I've got an MVC app that normally works fine, but on a particular server, it's returning a 401.0 "The authenticated user does not have access to a resource needed to process the request" error.
Normally it works like this:
I have logging in the filter, and I can see the user getting authenticated. So, they're making it at least that far. However, instead of the page they're supposed to see, there's a 401.0 Unauthorized error from IIS.
Things I have tried:
I set up a tracing rule for this error, and I have a trace, but I have no idea how to read it. I would paste it here, but it's a pretty long XML file.

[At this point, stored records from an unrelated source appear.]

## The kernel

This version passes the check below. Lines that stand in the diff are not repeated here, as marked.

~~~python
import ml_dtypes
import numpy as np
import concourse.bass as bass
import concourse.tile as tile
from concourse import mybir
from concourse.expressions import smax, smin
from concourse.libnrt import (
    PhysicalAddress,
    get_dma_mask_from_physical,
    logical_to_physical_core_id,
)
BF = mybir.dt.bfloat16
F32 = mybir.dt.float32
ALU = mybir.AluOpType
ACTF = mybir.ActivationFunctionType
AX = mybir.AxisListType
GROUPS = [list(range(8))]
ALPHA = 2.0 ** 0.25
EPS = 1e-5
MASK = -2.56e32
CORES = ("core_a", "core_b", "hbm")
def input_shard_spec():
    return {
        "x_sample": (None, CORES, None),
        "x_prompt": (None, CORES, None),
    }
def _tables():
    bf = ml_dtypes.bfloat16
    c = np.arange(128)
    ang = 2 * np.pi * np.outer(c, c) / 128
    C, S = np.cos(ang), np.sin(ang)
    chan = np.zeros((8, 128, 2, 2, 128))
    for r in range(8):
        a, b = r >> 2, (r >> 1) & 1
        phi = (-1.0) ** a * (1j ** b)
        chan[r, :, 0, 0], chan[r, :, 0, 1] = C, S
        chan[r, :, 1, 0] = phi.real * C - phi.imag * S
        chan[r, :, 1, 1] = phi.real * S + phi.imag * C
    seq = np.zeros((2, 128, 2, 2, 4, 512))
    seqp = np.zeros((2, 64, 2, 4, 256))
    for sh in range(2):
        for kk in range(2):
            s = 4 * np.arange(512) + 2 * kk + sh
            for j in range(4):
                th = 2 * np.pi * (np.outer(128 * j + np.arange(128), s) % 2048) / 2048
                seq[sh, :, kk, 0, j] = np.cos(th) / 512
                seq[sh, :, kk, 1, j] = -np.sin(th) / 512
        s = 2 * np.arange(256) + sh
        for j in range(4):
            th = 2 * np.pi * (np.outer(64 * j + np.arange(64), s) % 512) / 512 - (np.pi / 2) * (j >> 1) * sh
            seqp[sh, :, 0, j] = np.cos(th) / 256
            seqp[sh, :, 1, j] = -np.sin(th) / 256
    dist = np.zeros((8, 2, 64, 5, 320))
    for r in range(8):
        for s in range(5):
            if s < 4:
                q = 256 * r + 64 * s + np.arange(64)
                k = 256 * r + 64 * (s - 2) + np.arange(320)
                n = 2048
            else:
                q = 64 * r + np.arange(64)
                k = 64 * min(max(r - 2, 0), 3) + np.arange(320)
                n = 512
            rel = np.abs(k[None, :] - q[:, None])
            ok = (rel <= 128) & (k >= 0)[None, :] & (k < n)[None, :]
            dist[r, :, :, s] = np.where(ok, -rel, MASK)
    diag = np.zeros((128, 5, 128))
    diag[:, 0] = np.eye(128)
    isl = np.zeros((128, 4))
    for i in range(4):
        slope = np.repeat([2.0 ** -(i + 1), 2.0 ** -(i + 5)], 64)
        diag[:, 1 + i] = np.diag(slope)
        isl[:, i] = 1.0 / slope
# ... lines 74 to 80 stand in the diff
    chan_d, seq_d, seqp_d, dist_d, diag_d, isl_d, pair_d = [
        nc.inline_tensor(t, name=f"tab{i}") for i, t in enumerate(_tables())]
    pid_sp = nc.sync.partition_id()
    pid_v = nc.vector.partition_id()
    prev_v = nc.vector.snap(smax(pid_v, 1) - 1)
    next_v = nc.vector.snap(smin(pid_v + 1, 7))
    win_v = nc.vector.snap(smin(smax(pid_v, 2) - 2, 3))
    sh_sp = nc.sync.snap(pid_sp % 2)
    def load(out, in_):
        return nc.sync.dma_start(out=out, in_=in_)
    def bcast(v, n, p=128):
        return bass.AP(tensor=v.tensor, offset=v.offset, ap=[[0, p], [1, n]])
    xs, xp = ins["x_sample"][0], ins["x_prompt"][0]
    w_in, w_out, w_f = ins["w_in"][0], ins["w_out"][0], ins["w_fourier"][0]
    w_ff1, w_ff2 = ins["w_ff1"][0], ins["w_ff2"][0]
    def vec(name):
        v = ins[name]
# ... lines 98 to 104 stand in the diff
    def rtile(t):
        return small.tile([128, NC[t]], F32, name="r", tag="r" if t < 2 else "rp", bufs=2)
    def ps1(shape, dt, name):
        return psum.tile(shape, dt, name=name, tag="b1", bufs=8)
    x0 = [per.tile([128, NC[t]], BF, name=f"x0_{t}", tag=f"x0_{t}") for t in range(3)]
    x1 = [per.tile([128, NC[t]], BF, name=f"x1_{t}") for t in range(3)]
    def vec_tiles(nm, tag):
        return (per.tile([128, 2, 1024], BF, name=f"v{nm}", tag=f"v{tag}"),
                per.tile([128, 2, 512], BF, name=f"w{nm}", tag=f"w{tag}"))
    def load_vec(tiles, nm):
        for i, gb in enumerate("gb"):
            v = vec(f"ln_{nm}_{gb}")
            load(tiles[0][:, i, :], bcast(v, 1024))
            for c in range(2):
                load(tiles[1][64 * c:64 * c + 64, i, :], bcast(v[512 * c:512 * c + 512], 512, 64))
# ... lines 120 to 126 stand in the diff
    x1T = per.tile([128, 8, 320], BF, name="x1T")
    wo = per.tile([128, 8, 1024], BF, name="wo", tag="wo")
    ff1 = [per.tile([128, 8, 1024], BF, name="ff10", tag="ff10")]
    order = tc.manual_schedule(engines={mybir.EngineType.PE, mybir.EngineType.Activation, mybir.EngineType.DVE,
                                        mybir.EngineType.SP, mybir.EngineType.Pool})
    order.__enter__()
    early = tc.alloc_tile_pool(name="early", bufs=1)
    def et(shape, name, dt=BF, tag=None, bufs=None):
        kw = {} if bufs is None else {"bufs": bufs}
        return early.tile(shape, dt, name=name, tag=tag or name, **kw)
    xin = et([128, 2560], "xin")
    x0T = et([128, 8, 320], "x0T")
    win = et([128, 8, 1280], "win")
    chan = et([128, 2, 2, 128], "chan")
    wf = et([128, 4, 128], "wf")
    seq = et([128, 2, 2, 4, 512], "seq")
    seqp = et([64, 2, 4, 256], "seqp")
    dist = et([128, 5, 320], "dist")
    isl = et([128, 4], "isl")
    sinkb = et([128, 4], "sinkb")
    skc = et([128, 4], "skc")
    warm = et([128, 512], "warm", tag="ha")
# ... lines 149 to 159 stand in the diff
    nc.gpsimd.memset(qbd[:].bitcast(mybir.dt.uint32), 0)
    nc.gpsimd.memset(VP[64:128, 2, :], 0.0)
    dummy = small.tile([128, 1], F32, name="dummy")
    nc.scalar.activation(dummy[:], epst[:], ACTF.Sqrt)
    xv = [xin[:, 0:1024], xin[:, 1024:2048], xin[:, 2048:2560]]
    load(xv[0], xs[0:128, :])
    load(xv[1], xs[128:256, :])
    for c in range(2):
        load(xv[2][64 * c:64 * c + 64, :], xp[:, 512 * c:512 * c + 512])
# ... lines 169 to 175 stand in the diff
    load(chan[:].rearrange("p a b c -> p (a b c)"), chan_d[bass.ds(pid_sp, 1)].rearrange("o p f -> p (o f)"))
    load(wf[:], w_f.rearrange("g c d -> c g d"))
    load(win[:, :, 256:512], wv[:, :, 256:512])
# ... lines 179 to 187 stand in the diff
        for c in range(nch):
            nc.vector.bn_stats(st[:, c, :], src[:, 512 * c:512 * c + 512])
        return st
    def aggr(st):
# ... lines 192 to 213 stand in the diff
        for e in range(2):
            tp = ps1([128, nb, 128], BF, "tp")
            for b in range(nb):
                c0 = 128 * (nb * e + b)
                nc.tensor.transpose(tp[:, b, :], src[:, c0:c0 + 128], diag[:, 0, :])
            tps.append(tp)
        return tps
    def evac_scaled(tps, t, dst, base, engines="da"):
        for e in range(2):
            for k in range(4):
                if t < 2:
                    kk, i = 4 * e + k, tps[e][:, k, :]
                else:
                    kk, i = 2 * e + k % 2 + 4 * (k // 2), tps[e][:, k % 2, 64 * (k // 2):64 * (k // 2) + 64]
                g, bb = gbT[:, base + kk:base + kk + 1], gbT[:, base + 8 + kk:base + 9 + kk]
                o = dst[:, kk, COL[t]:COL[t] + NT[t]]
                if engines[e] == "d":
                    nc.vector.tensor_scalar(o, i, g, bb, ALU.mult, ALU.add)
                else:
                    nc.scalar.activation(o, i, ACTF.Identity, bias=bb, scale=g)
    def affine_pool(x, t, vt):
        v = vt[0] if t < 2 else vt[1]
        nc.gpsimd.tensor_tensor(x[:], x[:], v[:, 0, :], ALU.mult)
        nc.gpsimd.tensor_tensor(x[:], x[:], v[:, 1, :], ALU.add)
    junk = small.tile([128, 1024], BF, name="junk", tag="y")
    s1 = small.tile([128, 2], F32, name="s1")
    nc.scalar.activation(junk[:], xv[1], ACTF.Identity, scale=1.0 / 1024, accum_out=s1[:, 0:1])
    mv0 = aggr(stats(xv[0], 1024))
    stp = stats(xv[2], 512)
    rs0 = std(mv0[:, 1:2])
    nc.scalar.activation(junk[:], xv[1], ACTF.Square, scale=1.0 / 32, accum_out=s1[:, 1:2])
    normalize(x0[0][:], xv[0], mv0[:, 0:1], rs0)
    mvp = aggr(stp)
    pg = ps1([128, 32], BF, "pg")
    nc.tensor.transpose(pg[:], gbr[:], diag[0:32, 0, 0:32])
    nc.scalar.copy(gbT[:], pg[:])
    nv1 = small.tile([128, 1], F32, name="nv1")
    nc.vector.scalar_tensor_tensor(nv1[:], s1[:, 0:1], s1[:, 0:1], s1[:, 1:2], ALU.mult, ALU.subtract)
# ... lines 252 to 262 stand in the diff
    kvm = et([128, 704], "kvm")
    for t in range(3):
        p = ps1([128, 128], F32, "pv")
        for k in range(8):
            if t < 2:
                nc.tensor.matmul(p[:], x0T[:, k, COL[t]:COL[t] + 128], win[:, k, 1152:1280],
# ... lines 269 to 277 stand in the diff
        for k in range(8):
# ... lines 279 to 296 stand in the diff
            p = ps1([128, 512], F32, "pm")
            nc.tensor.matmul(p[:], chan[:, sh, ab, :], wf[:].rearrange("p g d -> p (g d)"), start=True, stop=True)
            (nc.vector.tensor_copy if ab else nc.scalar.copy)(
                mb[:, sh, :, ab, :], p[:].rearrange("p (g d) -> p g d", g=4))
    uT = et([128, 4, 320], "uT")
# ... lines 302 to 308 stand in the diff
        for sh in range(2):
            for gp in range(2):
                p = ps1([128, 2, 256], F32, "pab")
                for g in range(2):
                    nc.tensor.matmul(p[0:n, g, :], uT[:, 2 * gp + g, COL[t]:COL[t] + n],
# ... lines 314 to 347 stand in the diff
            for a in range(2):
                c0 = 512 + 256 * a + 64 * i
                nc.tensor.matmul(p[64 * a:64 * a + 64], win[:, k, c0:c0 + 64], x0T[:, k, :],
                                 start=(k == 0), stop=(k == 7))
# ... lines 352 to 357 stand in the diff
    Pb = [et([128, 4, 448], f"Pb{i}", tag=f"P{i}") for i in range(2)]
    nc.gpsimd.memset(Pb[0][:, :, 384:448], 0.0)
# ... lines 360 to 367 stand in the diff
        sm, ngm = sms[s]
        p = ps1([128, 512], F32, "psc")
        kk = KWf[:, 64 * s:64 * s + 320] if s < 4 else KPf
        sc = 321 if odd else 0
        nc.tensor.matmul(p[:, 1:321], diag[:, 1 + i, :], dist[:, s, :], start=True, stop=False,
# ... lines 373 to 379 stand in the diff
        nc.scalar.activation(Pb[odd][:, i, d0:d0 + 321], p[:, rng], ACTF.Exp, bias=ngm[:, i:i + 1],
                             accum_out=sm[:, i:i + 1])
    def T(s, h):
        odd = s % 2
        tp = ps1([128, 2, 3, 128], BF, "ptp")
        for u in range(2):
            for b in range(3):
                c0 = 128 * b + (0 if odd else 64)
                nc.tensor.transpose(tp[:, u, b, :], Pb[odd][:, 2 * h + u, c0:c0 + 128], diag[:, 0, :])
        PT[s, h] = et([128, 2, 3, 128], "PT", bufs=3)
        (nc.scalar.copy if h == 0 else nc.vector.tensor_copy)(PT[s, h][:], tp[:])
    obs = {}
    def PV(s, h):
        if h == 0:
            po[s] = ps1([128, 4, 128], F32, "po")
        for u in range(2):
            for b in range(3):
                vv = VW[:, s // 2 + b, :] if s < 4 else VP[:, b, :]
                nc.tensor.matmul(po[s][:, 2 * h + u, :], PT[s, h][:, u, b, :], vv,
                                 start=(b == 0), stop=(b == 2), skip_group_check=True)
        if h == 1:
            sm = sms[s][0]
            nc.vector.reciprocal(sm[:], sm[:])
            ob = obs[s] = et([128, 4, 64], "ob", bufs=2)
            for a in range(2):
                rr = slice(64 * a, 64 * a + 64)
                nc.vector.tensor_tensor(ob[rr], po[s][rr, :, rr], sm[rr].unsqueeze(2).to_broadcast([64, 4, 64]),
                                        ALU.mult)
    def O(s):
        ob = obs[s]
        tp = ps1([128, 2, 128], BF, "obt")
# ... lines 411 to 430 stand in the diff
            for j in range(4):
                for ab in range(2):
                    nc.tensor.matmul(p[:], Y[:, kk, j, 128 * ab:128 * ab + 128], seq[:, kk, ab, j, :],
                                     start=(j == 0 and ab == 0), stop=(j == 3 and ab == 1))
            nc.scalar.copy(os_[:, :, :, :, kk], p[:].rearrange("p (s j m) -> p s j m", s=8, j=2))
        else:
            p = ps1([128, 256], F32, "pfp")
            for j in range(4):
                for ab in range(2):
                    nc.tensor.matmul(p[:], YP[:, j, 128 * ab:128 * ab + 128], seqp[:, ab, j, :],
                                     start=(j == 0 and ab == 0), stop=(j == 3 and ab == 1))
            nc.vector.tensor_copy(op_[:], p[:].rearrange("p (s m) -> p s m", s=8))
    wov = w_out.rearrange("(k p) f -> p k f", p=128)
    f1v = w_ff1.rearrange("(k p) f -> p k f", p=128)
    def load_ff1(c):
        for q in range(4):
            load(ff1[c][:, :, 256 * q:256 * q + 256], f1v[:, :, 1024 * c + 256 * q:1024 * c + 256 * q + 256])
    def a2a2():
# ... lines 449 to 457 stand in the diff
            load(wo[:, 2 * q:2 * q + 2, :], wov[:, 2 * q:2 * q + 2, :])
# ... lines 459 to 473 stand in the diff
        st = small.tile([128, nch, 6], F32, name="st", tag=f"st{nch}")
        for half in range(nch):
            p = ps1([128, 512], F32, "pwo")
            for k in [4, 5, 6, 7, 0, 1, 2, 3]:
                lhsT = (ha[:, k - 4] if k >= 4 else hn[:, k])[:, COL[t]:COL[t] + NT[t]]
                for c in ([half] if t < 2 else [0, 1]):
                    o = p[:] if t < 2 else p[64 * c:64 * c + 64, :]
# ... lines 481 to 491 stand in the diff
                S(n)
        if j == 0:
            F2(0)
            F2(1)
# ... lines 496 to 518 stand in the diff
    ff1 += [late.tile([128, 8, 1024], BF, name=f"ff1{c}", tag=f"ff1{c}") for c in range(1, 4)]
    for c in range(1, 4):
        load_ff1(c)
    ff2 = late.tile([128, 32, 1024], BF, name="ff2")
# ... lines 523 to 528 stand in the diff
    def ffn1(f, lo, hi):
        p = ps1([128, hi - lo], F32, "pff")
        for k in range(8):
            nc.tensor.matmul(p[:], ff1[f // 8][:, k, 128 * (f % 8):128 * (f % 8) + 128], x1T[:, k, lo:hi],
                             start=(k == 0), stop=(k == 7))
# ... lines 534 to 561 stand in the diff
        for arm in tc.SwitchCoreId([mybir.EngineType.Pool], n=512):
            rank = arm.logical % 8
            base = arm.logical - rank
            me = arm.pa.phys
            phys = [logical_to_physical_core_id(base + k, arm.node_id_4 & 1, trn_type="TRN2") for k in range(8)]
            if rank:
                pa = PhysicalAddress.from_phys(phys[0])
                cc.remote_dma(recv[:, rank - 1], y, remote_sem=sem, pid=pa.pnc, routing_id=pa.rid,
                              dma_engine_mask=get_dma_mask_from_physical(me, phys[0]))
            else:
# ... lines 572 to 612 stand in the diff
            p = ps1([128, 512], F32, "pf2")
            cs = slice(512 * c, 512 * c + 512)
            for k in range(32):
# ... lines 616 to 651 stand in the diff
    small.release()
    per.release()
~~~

The error comes from module ManagedPipelineHandler, notification ExecuteRequestHandler, handler System.Web.Mvc.MvcHandler, with error code 0x00000000.
One detail: This server is configured to use port 90 instead of port 80. I'm not sure why that would cause problems, but maybe it would?
One other detail: The app in question is running as an application in a virtual directory underneath the "main" application, which is configured as the root website.
One new detail: This server is Windows Server 2008 R2, and was upgraded from Windows Server 2003. I believe something in the upgrade process may account for the issue, as none of the "usual suspect" solutions to this type of problem have helped.
In the Manager central pane, double-click the Authentication option under IIS block. In the Authentication list, enable either Windows Authentication option or Basic Authentication, and disable all other authentication options.
This indicates that the Web Interface server cannot resolve the FQDN in the Authentication URL. Make sure you can ping the FQDN of your Access Gateway and it resolves to the internal VIP address.
So you have found the solution but seeking clarification why it worked. This can be one of the scenario.
Seems your website/web application was hosted through specific user credentials that was expired. Next time when you remove & add windows authentication through new credentials or application pass through it worked.
I face similar situation in one of our test web application that is hosted using specific user Path Credentials. Each time user password is changed/expired. Web application stops working.
Windows authenticates first with Kerberos. Next it attempts other authentication methods. Your requirement was NTLM. Turning off all but Windows Authentication forced the application to attempt NTLM which succeeded.